Aujourd'hui - Dunkerque-Charleroi (Belgique), 202 kilomètres sure le plat. Dernière étape pour rien. Autre arrivée massive à prévoir. Le tour commence demain.

La mobylette

Dunkerque,

Je savais au départ de Fécamp, que Bauer allait faire un coup. Il était heureux.
- Dis donc, Steve, on ne vous voit pas beaucoup les Motorola depuis le départ?
- Peut-être aujourd'hui, m'a répondu le vieux, un petit clin d'oeil à l'appui.

Ah! ah! Le vieux venait d'avoir son bon de sortie.

La stratégie de Motorola dans ce tour est limpide. Deux cartes à jouer. Leur grimpeur Alvaro Meijia au général. Et des victoires d'étapes. Demain par exemple, avec ce final très dur dans les Ardennes qui convient parfaitement à Lance Armstrong.

Au petit déjeûner de l'équipe, Bauer a glissé, mine de rien, qu'il se sentait super bien. En dedans, Ochowicz, le directeur technique, a dû sacrer. Son plan c'est Armstrong samedi à Liège. Bauer à Dunkerque jeudi ? Pas une chance sur un million.
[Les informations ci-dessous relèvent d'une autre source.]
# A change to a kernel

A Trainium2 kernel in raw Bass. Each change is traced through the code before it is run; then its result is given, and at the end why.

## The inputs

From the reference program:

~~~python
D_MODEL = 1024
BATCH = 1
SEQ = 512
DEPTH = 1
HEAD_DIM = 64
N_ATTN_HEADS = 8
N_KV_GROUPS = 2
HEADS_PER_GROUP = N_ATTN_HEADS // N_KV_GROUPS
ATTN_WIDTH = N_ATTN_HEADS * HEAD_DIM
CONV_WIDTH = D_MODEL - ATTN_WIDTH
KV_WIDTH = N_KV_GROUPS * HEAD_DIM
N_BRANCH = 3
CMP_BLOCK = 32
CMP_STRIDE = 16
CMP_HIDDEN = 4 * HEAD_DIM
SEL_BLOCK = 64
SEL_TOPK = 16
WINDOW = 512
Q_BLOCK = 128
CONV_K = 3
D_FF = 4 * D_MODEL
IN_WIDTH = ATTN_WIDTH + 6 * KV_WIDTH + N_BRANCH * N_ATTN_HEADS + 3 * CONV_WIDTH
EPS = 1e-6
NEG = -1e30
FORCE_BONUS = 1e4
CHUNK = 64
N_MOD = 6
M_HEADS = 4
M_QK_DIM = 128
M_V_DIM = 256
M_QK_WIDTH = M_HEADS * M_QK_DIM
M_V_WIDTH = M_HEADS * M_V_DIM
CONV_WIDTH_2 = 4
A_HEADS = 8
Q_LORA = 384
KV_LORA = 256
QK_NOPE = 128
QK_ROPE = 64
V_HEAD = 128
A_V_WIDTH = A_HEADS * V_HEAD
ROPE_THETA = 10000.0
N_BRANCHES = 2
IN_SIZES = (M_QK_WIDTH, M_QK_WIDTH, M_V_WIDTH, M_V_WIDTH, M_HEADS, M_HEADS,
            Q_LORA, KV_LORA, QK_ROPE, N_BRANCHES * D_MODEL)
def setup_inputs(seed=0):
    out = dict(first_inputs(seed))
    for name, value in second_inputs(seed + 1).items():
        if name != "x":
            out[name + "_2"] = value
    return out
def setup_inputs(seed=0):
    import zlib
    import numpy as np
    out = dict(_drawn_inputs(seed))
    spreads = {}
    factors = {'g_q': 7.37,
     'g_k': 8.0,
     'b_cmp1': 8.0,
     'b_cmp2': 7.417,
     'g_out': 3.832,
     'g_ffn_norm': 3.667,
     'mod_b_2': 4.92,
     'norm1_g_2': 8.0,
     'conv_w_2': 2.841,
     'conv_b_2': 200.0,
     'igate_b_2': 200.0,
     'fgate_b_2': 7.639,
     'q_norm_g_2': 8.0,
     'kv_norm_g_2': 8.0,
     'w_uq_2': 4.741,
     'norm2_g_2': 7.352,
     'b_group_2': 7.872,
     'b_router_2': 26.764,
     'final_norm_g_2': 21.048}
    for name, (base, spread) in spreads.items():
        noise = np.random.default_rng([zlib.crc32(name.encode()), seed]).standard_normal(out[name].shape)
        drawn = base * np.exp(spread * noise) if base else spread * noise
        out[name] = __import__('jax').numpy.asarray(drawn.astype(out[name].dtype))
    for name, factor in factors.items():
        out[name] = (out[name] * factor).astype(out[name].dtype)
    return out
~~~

Ce con va se fatiguer pour rien, alors que j'en ai besoin samedi pour lancer Armstrong en orbite...

Je vous raconte ce qui se passe dans la tête du directeur technique, qui se dit en même temps : « Oui, mais Bauer a 36 ans, c'est sûrement son dernier dernier tour de France. Son dernier numéro avant la montagne. Why not ? »

Steve venait d'avoir son bon de sortie. Il était si content que tout le peloton a compris. Personne n'a réagi quand Steve a giclé à 33 kilomètres de l'arrivée, sauf un jeune Italien qui ne connaît pas encore les usages. Ils ont pris 15 secondes au peloton. Puis 24. Puis 35. Pour la forme, Bauer a un peu engeulé son compagnon qui prenait des relais trop timides. Mais au fond, il savait que ca aurait pris une Harley pour tenir, alors qu'il était en mobylette.

Quand les Mercatone de Cippolini, les Novell d'Abdou et les Once de Jalabert se sont mis à rouler derrière ils ont été dessus dans le temps de l'écrire. Le peloton l'a avalé et recraché par en arrière. Au passage un petit comique a lancé : « Eh Steve, si on se revoit pas à l'arrivée, on se faxe ? »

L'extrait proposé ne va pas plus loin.